Giant ‘space brolly’ to weigh down Earth’s forests

Engineers perform the “pop and catch” test to ensure the antenna mechanism will be released safely into orbit

It looks for all the world like a giant brolly, but it doesn’t rain where it goes.

This huge antenna-reflector is headed into space to “weigh” Earth’s forests.

It is a key component of the European Space Agency’s Biomass mission, now under construction in the UK by aerospace manufacturer Airbus.

When deployed, the space brolly’s 12m by 15m wire mesh membrane will be part of a very special P-band radar system.

It is special because of its long wavelength.

At 70cm, it can peer through the leaf canopy of forests to map the woody parts below – all those trunks and branches.

Wire mesh membrane

Europe has bought American know-how in large reflector antennas

Using a tomography-like approach, the 1.2-tonne satellite will scan slices through the trees in repeated passes to create a picture of how much woody material is present.

World maps must be produced every six months.

The plan is for Biomass to collect at least five years of data to be able to identify trends.

Trees are a two-way valve in the climate system.
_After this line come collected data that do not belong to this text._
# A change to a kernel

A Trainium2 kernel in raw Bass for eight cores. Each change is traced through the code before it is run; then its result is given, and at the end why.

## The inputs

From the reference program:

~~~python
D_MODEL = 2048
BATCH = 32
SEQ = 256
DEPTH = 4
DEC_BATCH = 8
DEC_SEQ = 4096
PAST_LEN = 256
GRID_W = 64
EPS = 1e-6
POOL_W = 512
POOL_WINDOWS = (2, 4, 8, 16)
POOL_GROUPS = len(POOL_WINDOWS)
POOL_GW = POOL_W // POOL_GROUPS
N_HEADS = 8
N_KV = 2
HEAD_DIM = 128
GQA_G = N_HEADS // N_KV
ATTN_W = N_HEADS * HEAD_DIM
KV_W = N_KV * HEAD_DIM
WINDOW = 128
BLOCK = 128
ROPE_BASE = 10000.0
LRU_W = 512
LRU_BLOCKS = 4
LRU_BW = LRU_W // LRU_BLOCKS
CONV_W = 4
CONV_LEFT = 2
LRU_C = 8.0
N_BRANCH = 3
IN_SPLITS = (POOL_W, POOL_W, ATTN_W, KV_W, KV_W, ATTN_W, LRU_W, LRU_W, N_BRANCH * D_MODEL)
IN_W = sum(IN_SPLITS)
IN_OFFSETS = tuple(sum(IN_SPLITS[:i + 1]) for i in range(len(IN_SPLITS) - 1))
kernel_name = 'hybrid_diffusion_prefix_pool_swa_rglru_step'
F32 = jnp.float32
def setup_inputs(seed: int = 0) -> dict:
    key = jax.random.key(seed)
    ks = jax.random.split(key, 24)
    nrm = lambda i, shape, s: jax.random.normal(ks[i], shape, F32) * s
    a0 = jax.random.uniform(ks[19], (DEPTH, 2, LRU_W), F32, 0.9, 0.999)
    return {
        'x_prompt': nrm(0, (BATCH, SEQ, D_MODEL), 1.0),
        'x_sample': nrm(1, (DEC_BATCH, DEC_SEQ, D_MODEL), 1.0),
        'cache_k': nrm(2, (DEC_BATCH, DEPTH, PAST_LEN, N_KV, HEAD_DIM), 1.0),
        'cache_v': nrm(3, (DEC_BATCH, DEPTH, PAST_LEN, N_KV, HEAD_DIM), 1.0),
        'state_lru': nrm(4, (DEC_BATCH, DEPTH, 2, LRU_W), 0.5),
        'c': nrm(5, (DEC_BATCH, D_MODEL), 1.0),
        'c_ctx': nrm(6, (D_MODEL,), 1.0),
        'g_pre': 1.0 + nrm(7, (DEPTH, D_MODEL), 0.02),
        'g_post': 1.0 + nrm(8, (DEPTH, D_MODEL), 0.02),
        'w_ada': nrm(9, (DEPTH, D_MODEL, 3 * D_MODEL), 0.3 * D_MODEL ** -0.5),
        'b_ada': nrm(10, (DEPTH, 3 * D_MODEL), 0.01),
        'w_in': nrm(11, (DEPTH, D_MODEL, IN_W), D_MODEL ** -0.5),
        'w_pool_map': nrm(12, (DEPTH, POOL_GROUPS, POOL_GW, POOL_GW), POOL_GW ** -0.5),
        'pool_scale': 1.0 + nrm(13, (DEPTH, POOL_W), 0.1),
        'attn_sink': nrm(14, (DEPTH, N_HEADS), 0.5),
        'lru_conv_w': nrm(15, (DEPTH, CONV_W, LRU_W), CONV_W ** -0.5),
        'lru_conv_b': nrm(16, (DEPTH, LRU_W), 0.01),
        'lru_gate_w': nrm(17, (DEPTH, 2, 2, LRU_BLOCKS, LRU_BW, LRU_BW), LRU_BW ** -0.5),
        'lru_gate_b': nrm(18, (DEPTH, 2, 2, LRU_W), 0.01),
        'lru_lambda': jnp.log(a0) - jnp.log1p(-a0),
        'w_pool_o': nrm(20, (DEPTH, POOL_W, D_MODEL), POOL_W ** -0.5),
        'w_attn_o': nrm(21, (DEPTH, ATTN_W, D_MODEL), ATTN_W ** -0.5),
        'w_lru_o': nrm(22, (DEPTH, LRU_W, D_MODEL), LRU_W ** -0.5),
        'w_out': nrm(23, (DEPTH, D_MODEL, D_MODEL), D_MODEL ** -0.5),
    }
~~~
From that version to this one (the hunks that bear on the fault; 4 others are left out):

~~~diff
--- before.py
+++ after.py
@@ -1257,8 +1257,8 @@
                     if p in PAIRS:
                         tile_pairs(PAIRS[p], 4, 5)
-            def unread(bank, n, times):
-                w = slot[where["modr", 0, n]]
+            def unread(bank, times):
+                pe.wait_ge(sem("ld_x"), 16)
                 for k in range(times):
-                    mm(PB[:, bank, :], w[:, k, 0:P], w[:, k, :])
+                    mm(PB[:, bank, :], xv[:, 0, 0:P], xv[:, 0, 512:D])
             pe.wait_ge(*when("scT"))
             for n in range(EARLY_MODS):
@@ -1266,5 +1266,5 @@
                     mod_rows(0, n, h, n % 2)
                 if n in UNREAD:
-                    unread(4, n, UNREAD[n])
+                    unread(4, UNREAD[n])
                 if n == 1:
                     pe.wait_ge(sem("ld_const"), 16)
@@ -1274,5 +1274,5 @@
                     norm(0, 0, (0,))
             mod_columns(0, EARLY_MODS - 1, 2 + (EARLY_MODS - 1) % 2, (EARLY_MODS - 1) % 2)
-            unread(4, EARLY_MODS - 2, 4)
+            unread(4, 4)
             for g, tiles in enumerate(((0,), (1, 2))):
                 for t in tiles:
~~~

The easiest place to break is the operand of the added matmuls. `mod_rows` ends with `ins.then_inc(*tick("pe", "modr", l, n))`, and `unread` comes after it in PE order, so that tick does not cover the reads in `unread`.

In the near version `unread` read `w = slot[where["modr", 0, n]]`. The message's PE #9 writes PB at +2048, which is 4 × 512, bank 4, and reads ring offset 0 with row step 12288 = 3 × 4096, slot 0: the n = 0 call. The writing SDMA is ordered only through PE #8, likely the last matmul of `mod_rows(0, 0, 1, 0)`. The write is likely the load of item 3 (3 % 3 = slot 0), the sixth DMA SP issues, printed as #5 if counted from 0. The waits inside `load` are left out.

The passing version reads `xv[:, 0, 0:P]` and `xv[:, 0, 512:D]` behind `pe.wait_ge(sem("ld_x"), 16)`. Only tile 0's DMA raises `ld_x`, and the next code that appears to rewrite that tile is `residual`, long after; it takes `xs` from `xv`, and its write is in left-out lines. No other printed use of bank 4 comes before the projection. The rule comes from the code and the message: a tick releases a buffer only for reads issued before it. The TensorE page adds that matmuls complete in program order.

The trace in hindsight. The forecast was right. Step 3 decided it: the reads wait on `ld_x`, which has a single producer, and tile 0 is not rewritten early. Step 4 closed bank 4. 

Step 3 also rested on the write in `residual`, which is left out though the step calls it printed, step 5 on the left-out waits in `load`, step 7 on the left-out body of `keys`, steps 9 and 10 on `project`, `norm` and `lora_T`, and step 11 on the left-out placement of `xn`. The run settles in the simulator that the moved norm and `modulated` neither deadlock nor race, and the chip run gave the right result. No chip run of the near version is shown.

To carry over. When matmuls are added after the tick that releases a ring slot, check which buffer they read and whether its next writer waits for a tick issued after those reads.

They absorb copious amounts of the greenhouse gas carbon dioxide (CO2), but also release it when they die or burn.

However, exact numbers for flows in either direction through this valve are uncertain.

“This mission is about getting a better handle on the role of forests, whether in emitting carbon dioxide through destruction or sequestering carbon dioxide through growth,” said Professor Shaun Quegan, the mission’s lead scientist from the University of Sheffield.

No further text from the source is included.